Les transporteurs ont bloqué les routes les 14 et 15 février et obtenu à un prix préférentiel du gazole. Cette baisse de prix, payée sur les deniers publics, devrait coûter environ 10 millions d'euros pour l'année 2012. En revanche, pas un centime n'a été demandé à la Société réunionnaise des produits pétroliers (SRPP), filiale de Total et Shell qui fait pourtant tous les ans d'énormes bénéfices.
Comme la baisse obtenue était encore loin des 25 centimes par litre demandés, le mouvement a continué par le blocage des accès de la SRPP dans la ville du Port. C'est lors de ce blocage que les transporteurs ont été rejoints par près de deux cents habitants de la ville qui demandaient à pouvoir bénéficier eux aussi d'une diminution du prix du carburant et que celle-ci soit étendue à des produits de première nécessité.
La colère s'est ensuite répandue non seulement au Port mais dans le quartier du Chaudron à Saint-Denis, et les jours suivants à Saint-Pierre, Saint- André ou Saint-Benoît. Les jeunes n'étaient pas seuls dans les rues, au Chaudron des pères et mères de famille sont aussi venus crier contre la vie chère. Des habitants se sont retrouvés à quelques dizaines, voire à quelques centaines parfois pour discuter de la situation, dire ce qu'ils avaient sur le coeur et justifier les revendications qu'ils jugent indispensables. De tels rassemblements ont eu lieu dans plusieurs villes à l'initiative de diverses associations ou simplement d'individus.
De la même façon, il y avait du monde, majoritairement des travailleurs ou des chômeurs, vendredi 24 février devant les grilles de la préfecture pour savoir ce qui allait sortir de la table ronde entre " les acteurs légitimes de la vie politique, économique et sociale ", desquels étaient exclus d'ailleurs les syndicats des salariés. Cette réunion, initialement prévue pour discuter des prix des carburants et uniquement avec les transporteurs, a été finalement élargie à d'autres catégories sociales et à la question de la vie chère.
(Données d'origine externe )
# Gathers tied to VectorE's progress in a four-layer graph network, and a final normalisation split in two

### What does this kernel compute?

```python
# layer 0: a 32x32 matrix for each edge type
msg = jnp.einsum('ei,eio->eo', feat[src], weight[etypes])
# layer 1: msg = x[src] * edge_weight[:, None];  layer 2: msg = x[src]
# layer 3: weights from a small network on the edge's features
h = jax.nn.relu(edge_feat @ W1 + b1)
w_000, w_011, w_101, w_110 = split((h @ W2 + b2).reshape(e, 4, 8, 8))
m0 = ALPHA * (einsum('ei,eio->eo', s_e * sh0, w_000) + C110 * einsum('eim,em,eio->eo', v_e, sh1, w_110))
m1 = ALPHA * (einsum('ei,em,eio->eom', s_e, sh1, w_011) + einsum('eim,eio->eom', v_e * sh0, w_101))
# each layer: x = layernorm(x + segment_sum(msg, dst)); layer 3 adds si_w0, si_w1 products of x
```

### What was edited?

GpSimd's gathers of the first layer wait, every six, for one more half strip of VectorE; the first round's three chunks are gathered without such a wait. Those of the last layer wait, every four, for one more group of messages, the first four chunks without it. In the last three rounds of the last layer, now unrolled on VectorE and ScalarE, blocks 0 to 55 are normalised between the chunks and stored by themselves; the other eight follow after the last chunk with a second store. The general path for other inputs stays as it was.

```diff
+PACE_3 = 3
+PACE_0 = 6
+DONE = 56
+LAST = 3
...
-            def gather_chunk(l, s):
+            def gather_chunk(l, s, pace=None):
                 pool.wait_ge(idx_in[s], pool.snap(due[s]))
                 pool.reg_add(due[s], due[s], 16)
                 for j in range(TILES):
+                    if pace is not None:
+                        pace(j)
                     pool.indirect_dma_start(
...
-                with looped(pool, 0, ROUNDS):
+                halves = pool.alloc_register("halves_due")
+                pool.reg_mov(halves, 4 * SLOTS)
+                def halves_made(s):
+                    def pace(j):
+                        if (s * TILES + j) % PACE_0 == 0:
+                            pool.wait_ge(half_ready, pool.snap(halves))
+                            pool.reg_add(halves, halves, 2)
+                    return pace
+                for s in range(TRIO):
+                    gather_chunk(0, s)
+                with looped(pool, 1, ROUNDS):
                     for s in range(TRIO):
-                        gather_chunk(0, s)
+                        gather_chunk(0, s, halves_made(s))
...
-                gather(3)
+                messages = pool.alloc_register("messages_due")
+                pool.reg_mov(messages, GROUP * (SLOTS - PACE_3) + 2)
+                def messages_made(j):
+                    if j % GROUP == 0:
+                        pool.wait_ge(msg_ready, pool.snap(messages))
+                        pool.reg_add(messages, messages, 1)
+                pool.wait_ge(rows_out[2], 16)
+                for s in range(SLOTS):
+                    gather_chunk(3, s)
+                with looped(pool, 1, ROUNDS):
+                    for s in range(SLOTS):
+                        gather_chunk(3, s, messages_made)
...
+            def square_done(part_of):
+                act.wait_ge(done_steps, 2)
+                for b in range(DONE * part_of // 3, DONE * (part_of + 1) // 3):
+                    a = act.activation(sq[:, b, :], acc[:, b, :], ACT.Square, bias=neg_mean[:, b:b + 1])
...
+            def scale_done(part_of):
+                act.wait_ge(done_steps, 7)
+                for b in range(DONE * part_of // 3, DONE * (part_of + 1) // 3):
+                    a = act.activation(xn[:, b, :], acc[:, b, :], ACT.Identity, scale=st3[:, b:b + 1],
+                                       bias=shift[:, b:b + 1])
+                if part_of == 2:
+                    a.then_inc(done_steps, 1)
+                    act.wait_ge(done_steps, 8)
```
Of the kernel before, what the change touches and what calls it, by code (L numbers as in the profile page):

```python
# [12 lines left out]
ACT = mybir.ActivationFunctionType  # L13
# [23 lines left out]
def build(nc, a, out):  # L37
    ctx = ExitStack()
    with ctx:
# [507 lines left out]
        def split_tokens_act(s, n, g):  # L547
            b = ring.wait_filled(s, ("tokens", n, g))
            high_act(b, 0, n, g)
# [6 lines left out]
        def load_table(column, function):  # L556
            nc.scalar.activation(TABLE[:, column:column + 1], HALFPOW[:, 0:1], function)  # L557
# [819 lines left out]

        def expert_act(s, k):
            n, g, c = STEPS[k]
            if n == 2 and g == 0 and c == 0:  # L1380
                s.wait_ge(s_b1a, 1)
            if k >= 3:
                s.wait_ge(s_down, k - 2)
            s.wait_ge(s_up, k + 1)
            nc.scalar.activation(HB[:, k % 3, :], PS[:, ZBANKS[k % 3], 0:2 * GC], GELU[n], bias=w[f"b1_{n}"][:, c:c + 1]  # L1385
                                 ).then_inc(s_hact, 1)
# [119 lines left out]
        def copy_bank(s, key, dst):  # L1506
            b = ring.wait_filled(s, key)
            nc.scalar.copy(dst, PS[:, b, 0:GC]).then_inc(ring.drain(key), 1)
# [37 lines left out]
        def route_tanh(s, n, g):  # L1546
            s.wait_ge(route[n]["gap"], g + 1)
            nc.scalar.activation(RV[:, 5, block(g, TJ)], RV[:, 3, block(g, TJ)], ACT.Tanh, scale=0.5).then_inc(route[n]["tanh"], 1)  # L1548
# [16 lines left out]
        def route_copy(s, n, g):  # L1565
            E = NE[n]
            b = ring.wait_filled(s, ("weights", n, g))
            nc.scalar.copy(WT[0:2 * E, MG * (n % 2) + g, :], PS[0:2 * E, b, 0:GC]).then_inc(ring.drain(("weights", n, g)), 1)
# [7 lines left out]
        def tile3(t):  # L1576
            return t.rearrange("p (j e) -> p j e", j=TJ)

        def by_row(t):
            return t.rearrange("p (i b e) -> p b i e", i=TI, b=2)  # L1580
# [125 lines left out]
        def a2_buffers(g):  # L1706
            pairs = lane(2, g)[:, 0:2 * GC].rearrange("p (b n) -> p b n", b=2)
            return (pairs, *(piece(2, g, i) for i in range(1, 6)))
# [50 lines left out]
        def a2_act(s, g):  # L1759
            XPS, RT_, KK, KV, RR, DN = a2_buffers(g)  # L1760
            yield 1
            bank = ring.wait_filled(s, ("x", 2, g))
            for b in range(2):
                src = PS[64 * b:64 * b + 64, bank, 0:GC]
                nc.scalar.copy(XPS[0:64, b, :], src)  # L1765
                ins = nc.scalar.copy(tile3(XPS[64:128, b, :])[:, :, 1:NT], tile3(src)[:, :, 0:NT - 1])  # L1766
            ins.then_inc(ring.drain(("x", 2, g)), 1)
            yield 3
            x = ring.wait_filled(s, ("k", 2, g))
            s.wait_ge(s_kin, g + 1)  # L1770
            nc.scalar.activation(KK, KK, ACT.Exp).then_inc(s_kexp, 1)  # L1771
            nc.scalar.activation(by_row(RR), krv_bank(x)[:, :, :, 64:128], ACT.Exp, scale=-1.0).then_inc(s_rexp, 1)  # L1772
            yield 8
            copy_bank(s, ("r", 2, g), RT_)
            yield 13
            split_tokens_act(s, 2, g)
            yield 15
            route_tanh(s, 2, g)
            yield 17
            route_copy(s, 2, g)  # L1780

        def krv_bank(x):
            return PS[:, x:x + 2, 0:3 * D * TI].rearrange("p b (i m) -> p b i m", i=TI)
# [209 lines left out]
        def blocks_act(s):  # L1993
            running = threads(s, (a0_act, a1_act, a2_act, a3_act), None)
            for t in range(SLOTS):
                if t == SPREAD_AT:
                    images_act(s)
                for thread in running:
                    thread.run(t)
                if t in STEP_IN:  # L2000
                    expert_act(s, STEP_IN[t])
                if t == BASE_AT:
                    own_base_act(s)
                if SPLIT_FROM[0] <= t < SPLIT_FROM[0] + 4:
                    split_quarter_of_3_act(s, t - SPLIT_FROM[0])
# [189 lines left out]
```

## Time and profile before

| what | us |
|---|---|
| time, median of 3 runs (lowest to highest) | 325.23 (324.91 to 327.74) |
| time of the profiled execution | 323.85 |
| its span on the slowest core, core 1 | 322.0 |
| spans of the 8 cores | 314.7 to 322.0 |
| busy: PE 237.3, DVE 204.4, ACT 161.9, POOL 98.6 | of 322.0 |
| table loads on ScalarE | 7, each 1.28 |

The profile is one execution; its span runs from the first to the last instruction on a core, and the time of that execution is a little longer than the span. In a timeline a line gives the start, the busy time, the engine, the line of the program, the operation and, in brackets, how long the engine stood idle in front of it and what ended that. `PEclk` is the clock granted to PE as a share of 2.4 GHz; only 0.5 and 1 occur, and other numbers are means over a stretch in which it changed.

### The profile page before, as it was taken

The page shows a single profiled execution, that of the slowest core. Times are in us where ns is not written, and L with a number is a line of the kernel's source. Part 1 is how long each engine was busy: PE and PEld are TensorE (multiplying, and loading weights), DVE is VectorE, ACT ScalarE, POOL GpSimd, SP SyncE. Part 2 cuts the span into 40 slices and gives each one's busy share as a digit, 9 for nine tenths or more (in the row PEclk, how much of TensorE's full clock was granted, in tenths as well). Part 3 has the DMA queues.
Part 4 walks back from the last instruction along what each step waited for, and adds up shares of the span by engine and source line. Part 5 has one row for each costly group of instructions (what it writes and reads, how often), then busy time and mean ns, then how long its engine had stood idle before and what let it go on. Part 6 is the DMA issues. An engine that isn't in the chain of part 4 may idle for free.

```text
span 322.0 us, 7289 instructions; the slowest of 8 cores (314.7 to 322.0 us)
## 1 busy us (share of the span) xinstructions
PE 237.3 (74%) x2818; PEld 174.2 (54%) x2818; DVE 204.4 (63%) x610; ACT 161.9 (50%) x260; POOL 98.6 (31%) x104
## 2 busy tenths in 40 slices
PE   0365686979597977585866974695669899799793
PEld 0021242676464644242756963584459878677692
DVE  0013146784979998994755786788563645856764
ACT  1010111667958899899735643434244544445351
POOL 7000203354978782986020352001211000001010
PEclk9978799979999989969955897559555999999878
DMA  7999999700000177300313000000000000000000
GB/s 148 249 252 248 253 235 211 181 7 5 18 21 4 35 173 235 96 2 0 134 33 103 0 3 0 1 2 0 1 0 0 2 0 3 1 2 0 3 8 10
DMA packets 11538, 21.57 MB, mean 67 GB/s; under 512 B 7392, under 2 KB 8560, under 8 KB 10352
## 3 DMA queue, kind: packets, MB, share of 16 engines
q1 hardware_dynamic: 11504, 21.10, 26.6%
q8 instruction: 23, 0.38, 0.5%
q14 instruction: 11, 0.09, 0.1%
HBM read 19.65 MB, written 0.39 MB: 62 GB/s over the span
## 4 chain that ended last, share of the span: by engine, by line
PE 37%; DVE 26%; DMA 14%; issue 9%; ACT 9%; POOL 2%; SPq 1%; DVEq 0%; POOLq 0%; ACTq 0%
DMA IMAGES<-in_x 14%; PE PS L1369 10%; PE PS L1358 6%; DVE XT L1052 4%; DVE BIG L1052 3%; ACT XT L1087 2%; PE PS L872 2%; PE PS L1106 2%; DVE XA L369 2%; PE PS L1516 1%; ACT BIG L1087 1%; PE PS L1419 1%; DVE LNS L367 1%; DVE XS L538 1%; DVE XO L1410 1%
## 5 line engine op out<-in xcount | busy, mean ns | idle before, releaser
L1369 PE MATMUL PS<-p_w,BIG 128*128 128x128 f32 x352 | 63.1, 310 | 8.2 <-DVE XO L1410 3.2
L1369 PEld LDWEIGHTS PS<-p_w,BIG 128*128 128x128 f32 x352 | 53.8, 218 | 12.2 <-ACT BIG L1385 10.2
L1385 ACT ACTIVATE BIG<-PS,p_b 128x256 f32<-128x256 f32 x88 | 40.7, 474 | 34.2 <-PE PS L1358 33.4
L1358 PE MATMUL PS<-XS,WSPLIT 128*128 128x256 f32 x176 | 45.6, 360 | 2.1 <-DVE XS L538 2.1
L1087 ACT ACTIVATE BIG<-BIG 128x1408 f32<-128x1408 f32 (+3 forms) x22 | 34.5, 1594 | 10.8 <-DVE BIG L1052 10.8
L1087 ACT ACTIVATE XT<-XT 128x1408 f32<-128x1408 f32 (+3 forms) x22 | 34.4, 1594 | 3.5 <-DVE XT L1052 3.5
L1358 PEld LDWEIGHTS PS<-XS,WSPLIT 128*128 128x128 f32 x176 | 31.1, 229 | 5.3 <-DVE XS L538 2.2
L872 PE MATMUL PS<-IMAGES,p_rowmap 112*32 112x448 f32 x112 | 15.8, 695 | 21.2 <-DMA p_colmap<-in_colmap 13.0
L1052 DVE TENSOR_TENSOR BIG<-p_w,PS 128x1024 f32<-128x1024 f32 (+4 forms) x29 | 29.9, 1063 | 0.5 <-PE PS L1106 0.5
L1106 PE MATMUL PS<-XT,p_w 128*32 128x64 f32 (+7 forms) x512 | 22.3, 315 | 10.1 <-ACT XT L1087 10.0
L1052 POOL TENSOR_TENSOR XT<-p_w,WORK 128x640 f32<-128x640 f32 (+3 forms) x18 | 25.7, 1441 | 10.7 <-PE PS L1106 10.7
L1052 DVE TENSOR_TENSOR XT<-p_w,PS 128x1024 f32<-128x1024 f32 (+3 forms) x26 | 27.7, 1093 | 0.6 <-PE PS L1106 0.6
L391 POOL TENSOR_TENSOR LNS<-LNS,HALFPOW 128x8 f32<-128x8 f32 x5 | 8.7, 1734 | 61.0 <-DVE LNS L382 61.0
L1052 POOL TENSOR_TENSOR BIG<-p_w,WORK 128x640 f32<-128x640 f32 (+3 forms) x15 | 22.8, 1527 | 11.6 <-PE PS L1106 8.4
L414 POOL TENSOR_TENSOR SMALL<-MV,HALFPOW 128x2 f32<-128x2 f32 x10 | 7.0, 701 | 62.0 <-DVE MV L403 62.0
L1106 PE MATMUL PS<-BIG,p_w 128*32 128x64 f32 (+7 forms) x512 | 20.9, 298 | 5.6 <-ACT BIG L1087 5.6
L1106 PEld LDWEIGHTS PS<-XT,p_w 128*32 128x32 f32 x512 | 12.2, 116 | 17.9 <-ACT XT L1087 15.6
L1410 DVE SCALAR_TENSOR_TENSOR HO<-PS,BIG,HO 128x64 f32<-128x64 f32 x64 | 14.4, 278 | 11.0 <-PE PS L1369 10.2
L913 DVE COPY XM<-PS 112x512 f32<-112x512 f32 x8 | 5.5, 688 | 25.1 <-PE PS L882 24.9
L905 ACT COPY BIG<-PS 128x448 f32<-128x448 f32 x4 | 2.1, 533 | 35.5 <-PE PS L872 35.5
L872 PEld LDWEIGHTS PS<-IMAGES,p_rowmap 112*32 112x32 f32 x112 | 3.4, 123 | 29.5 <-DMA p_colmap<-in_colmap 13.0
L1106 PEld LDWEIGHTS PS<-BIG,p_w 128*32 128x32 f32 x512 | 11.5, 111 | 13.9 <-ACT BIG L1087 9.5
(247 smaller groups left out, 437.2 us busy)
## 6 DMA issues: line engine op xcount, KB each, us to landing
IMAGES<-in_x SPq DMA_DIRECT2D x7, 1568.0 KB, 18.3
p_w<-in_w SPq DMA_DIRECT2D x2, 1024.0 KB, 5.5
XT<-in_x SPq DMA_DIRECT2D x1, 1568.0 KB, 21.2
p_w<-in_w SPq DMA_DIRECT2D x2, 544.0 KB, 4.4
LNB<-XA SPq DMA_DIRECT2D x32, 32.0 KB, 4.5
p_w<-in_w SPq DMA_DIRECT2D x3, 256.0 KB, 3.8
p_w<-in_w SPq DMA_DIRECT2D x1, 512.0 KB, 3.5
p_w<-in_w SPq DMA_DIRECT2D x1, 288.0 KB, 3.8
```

Mais quelle déception quand, au bout de cinq heures, n'ont été annoncées que des mesures dérisoires : huit centimes de baisse sur les carburants pour tout le monde, la bouteille de gaz à 15 euros comme annoncé en début de mois, la baisse ou le gel des prix de quarante produits de première nécessité et la création d'une zone de stockage des carburants, censée concurrencer à terme la SRPP. Ces mesurettes, si elles voient le jour, seront financées presque exclusivement sur les deniers publics, par le biais de ponctions sur les taxes perçues par l'État et les collectivités locales. Les patrons de la SRPP contribueront quant à eux à hauteur de deux centimes. Même pas de quoi égratigner leurs profits !
Malgré tout, si les gouvernants ont finalement lâché quelque chose, c'est parce qu'ils craignent les colères populaires. Alors, autant que celles-ci s'expriment et mettent en avant les objectifs qui s'imposent : l'interdiction des licenciements, la répartition du travail entre tous et la création par l'État d'emplois utiles. Il faudrait imposer également le contrôle sur les comptes et sur les prix des grandes sociétés de distribution, responsables de la vie chère, et indexer les salaires sur l'inflation.